As argued by Debtor's attorney, there is a split in authority interpreting what should be included in a debtor's CMI under § 101(10A)(B)(i). In re Carlyle, 2013 WL 3777096 at *3 (Chapter 13 case). One line of cases adopts a "for the benefit of the debtor approach," under which "payments made by the nonfiling spouse that benefit the debtor in some way may not be deducted" in the marital adjustment. Id. The other adopts a plain language, or "debtor-centric approach" under which such payments may be deducted in the marital adjustment when they are individual expenses of the non-debtor even if the debtor indirectly benefits. Id.

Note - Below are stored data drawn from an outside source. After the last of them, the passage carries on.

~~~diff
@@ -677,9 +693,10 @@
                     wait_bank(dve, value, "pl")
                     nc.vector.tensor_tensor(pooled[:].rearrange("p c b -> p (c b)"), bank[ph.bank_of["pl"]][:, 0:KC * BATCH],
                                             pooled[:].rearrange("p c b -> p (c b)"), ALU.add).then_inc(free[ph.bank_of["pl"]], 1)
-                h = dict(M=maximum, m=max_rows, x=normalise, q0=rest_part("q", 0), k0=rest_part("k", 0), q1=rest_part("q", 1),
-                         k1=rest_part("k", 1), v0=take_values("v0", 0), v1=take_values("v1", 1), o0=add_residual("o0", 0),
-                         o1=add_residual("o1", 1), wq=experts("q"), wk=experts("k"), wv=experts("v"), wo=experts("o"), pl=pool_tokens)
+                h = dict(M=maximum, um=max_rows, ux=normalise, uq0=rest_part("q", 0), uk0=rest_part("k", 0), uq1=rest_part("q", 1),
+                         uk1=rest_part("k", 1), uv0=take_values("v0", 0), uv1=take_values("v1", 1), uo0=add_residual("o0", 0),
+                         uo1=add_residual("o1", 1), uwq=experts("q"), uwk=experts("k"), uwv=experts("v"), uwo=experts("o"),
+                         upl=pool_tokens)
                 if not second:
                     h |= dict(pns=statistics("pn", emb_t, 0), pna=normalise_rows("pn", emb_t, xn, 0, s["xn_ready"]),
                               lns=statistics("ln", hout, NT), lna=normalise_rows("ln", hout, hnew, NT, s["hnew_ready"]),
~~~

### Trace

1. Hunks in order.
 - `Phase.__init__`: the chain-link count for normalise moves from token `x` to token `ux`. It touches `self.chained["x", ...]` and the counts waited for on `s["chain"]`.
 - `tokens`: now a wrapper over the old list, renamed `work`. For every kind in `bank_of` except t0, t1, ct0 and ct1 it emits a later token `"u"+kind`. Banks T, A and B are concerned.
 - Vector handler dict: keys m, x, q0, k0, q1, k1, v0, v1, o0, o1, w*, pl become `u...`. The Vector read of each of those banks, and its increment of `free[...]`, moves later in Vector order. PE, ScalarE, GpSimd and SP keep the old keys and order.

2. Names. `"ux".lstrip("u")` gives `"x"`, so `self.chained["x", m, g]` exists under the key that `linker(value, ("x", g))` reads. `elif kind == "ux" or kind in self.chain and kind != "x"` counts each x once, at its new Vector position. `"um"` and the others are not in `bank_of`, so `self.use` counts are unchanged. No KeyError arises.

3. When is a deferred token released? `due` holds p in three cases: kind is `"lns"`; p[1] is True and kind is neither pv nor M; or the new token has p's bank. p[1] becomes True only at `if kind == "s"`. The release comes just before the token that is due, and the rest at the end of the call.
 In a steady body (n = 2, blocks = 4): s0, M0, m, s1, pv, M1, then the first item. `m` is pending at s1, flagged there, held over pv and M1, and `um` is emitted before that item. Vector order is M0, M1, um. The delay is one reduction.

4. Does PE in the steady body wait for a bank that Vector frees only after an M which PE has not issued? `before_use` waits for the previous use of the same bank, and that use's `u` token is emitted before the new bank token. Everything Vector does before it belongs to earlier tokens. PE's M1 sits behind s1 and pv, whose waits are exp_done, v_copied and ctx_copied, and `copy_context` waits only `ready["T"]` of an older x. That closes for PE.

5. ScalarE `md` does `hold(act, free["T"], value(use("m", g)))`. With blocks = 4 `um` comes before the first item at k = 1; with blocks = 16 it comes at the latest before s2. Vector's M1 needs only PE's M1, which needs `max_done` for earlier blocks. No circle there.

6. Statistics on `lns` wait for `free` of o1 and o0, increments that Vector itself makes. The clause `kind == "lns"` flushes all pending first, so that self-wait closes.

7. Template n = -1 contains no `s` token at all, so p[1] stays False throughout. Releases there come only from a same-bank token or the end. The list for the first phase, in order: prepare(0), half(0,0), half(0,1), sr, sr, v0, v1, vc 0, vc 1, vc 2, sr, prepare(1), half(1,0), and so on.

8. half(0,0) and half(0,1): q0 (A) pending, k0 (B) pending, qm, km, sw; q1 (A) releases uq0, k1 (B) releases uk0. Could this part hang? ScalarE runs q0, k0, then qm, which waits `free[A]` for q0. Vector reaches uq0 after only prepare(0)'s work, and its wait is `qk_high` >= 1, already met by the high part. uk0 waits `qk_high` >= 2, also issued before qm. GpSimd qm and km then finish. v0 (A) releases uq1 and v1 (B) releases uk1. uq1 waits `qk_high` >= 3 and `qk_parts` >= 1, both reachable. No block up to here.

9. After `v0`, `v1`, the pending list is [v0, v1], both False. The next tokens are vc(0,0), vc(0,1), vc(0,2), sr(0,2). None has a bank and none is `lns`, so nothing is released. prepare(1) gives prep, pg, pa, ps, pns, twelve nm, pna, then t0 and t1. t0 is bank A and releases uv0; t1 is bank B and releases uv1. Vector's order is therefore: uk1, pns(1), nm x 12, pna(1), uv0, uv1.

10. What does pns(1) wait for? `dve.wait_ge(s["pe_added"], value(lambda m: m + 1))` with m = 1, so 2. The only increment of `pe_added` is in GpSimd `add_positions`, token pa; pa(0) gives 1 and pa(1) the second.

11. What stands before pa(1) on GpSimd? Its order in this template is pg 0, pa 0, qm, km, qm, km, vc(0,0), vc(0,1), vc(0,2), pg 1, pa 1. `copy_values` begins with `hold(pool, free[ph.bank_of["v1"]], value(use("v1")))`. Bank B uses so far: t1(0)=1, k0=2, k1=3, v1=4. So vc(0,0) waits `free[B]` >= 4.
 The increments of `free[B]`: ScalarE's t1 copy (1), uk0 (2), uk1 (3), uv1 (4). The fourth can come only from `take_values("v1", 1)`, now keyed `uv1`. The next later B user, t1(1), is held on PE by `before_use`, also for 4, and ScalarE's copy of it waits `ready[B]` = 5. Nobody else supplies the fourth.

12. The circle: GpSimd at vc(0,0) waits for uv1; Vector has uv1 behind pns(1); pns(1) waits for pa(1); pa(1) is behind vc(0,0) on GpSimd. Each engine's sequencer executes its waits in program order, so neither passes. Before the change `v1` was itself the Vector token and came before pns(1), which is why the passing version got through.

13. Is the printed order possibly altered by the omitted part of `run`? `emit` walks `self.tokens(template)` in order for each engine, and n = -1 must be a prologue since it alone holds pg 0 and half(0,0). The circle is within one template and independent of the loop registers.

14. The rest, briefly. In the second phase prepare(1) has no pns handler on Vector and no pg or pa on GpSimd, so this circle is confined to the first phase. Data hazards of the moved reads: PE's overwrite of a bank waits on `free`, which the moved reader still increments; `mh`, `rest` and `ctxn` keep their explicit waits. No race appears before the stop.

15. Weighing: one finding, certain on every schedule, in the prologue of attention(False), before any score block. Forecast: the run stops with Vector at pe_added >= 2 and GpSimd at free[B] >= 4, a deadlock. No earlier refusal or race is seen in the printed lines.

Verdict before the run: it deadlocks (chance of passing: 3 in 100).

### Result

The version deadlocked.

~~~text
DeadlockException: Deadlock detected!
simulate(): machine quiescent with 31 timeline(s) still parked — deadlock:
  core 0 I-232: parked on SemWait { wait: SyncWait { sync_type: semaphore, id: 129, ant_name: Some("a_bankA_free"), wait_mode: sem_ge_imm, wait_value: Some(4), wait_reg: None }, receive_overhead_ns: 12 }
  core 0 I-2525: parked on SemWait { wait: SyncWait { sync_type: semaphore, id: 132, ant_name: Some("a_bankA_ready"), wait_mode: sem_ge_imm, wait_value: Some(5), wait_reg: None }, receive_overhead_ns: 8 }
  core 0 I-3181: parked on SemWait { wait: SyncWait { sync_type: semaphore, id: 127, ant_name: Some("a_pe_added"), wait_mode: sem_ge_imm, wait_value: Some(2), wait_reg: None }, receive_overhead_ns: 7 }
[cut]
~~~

In In re Vollen, 426 B.R. 359, 373 (Bankr. D. Kan. 2010) (Chapter 13 case), the court took the benefit of the debtor approach. There the court considered, among other deductions, whether debtor's non-filing spouse's loan payments on both a personal loan and a car loan where non-filing spouse is solely liable could be claimed as a marital adjustment. Id. at 373. After reviewing the non-filing spouse's credit card statements which were paid off by non-filing spouse's loan disbursements, the court concluded that almost all of the expenses were for "food, apparel, and other personal incidental expenses," which are household expenses. Id. The court found that the credit card charges for the debtor's daughter's clothing, non-filing spouse's lunch purchases during the workday, and non-filing spouse's personal loan repayment which was used for car repairs and to refinance credit card debt are part of household expenses. Id. Thus, debtor was unable to claim a marital adjustment for these expenses. Id. at 374. See also In re Persaud, 486 B.R. 251 (Bankr.E.D.N.Y.2013) (holding no marital adjustment for non-filing spouse's private school tuition payments of his and debtor's children).

In contrast Carlyle, takes the plain language, debtor-centric approach. 2013 WL 3777096 at *4. At issue in Carlyle was whether debtor's non-filing spouse's payments on his truck should be included in debtor's CMI as items "paid on a regular basis for the household expenses of [Debtor or Debtor's dependents]." 2013 WL 3777096 at *4. The court held that a marital adjustment is proper for the non-filing spouse's loan payments for his truck because he purchased the truck before their marriage, he uses the truck for personal errands and transportation to work, debtor is not an owner of the truck nor is she on the loan documents, and he pays for the loan with his personal bank account. Id. Thus, non-filing spouse's loan payments for his truck did not constitute payments made on a regular basis for household expenses of the debtor or her dependents. Id; see also In re Borders, No. 07-12450, 2008 WL 1925190, *3 (Bankr. S.D. Ala. April 30, 2008) (holding that a non-filing spouse's credit card bills and health insurance premiums may be deducted as marital adjustments even though they may indirectly benefit the debtor, they are still individual expenses of a non-debtor); In re Shahan, 367 B.R. 732 (Bankr. D. Kan.2007) (allowing marital adjustment for non-filing spouse's monthly payments for the family's house and car because both were solely titled in non-filing spouse's name).

In re Toxvard took a similar approach in delineating whether a marital adjustment was proper for debtor's non-filing spouse's household expenses by first determining whether the household expense is solely the debtor's expense. 485 B.R. 423, 436 (Bankr. D. Colo. 2013) (Chapter 13 case). If so, then the debtor must include non-filing spouse's entire payment of such expense into her calculation of disposable income. Id. But if the household expense was solely non-filing spouse's expense, then the debtor can deduct the entire expense. Id. However, if the household expense is a joint obligation, then the debtor must include non-filing spouse's payment to the extent it satisfies the debtor's share of the obligation. Id. Following that method, the court found that among other expenses, the non-filing spouse's payments towards maintenance of real property that non-filing spouse solely owned could be deducted as a marital adjustment, while expenses like household utilities and a shared medical, dental, and vision insurance plan that are joint obligations of the debtor and non-filing spouse can only be deducted in an amount reduced by 50 percent. Id. at 439-41.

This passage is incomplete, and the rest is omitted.